Lezione n. 6. Si impone il tema delle responsabilità delle piattaforme digitali, sul quale la Commissione europea è attesa nei prossimi giorni ad una presa di posizione volta a chiarire il ruolo degli intermediari circa i contenuti veicolati sulla Rete, in base a quanto previsto dalla direttiva sul commercio elettronico del 2000.

Lezione n. 7. Se pare assodato che vi sia stata una violazione delle regole USA, in particolare del Consent Decree del 2011 che imponeva a Facebook di proteggere i dati degli utenti da abusi di terze parti, per l'applicazione delle sanzioni previste dalla normativa europea occorre attendere l'esito degli accertamenti in corso. Una delle novità del Regolamento (che aumenta le sanzioni sino a 20 milioni di euro e al 4% del fatturato, a carico di persone fisiche e giuridiche) è che si applica anche alle aziende situate fuori dall'Ue, nel caso in cui le stesse offrano servizi e prodotti a persone che si trovano nel territorio europeo o controllino il comportamento di soggetti ivi localizzati.
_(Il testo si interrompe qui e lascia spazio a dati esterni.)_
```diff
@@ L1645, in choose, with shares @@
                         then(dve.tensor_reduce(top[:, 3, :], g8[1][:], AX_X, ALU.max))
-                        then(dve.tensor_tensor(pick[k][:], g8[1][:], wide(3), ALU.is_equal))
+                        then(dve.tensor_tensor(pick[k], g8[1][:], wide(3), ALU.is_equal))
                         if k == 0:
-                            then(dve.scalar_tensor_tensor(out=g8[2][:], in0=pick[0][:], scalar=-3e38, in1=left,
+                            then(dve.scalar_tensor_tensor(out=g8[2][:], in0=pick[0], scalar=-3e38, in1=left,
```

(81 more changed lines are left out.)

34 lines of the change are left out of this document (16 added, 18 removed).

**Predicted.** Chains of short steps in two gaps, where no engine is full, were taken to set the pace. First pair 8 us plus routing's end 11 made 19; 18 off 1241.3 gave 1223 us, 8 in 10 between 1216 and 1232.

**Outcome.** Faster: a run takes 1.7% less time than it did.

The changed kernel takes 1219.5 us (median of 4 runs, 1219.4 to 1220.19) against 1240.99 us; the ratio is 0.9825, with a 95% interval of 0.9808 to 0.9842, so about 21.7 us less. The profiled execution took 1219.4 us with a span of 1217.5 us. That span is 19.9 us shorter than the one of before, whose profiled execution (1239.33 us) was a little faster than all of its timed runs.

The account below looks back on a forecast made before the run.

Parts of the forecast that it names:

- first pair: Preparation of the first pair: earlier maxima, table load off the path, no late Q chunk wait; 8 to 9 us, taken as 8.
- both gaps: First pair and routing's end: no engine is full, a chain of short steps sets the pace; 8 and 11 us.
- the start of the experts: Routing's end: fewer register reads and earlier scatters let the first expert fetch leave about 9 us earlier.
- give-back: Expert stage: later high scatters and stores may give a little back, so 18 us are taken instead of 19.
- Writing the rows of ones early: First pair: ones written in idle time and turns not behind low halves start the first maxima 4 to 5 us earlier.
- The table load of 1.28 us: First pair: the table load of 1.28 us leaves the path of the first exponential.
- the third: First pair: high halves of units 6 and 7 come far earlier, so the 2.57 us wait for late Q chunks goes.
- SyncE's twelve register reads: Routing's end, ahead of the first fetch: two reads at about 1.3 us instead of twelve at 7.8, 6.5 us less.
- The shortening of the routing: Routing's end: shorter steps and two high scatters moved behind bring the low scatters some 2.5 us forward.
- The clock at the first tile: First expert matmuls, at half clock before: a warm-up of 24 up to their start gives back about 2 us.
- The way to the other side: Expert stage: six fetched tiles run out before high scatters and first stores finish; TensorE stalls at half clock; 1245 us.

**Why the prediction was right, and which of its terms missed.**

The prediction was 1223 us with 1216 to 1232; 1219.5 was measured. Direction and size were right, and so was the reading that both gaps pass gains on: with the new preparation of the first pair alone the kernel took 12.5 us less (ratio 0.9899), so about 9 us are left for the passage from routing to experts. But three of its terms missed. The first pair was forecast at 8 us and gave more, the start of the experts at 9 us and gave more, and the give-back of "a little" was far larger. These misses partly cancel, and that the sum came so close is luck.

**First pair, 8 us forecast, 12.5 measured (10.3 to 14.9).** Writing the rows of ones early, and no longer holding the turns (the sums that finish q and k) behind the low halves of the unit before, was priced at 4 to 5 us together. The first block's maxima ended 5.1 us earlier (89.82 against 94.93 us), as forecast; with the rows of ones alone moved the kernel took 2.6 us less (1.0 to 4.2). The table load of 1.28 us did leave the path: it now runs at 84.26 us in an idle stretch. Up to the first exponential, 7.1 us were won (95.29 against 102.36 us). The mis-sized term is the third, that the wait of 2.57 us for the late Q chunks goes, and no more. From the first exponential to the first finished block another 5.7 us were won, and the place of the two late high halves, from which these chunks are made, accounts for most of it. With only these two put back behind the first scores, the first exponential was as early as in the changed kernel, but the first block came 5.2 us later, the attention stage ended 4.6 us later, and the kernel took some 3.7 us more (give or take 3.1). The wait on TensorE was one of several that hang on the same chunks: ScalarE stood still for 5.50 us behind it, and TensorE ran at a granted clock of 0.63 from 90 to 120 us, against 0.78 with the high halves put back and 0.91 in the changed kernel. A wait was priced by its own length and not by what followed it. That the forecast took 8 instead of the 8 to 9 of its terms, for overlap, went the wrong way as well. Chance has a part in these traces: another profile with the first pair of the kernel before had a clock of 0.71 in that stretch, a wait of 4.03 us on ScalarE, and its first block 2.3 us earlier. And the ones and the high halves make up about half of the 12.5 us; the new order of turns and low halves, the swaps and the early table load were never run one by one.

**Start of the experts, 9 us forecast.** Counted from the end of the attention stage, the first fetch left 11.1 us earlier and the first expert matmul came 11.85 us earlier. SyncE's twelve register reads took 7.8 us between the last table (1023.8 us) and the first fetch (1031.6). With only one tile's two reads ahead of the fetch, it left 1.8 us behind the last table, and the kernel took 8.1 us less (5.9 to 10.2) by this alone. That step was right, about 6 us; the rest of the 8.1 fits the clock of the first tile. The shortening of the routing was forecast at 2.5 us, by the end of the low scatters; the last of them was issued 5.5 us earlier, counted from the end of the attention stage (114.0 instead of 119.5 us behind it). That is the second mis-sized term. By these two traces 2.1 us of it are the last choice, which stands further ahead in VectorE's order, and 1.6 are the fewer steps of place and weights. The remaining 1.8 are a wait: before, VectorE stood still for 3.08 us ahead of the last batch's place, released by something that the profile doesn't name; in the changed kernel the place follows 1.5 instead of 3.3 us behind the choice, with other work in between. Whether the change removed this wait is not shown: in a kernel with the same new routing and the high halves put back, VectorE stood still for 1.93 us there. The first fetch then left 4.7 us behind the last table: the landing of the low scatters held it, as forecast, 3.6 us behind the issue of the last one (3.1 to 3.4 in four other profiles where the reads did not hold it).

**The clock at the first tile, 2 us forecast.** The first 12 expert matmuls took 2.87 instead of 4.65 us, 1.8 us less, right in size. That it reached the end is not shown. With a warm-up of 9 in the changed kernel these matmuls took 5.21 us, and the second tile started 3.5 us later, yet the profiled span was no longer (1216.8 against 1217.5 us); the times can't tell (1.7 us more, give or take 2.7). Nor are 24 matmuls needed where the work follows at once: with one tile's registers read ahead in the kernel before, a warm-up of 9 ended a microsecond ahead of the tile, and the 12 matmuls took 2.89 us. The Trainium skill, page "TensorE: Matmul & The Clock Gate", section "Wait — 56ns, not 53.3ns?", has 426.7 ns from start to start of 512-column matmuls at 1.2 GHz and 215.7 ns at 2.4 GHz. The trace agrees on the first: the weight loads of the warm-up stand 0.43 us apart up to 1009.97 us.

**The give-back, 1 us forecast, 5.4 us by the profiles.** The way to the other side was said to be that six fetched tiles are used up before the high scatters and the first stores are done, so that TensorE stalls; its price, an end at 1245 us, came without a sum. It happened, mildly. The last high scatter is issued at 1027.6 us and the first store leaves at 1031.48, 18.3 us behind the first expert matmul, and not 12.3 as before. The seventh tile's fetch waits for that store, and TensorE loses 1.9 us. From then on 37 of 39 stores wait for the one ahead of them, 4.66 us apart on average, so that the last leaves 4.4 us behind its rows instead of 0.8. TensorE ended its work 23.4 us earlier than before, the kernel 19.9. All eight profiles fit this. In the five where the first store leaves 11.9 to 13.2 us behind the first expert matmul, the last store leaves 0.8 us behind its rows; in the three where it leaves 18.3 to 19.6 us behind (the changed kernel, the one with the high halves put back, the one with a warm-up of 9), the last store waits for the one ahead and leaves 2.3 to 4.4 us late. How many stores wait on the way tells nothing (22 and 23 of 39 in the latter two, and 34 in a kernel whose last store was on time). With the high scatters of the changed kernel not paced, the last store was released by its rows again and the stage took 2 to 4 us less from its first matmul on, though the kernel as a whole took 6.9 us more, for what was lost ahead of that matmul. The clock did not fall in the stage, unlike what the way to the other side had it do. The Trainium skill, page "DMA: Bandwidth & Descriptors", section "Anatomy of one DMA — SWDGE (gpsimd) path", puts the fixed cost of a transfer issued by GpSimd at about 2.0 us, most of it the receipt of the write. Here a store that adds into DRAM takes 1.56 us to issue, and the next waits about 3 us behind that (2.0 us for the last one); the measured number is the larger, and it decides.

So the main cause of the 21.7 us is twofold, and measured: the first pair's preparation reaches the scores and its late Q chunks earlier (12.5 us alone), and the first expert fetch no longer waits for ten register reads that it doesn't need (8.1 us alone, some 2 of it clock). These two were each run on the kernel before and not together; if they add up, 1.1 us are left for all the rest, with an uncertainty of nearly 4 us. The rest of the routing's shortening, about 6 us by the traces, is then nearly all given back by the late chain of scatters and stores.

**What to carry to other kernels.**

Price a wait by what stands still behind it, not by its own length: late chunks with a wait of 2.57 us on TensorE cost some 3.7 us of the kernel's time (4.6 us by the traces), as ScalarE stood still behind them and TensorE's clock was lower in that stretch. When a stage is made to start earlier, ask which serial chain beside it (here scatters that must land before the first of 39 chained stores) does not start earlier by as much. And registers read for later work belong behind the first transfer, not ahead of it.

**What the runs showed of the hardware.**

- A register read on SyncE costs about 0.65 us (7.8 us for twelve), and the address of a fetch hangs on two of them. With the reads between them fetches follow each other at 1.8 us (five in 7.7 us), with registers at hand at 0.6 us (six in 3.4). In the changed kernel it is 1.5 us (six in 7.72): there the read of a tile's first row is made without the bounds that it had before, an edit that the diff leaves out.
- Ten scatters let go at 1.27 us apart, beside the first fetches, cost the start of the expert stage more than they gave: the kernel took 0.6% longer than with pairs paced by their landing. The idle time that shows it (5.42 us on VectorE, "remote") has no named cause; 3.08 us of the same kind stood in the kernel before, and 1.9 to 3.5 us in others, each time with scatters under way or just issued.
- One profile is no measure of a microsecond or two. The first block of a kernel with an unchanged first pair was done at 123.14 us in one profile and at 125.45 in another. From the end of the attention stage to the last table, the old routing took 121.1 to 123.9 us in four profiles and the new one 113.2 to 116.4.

Lezione n. 8. Sun Tzu, autore de "L'arte della guerra", dice che un cliente insoddisfatto ti insegna molte cose. Nei giorni scorsi il fondo pensioni delle insegnanti della California e l'hedge fund Jana Partners, azionisti di Apple, hanno chiesto alla società di intervenire con maggior efficacia contro la dipendenza dagli smartphone. Il che ci porta a rilevare che la convenienza economica è una straordinaria leva per il rispetto delle regole e indurre a comportamenti virtuosi. Ce lo auguriamo.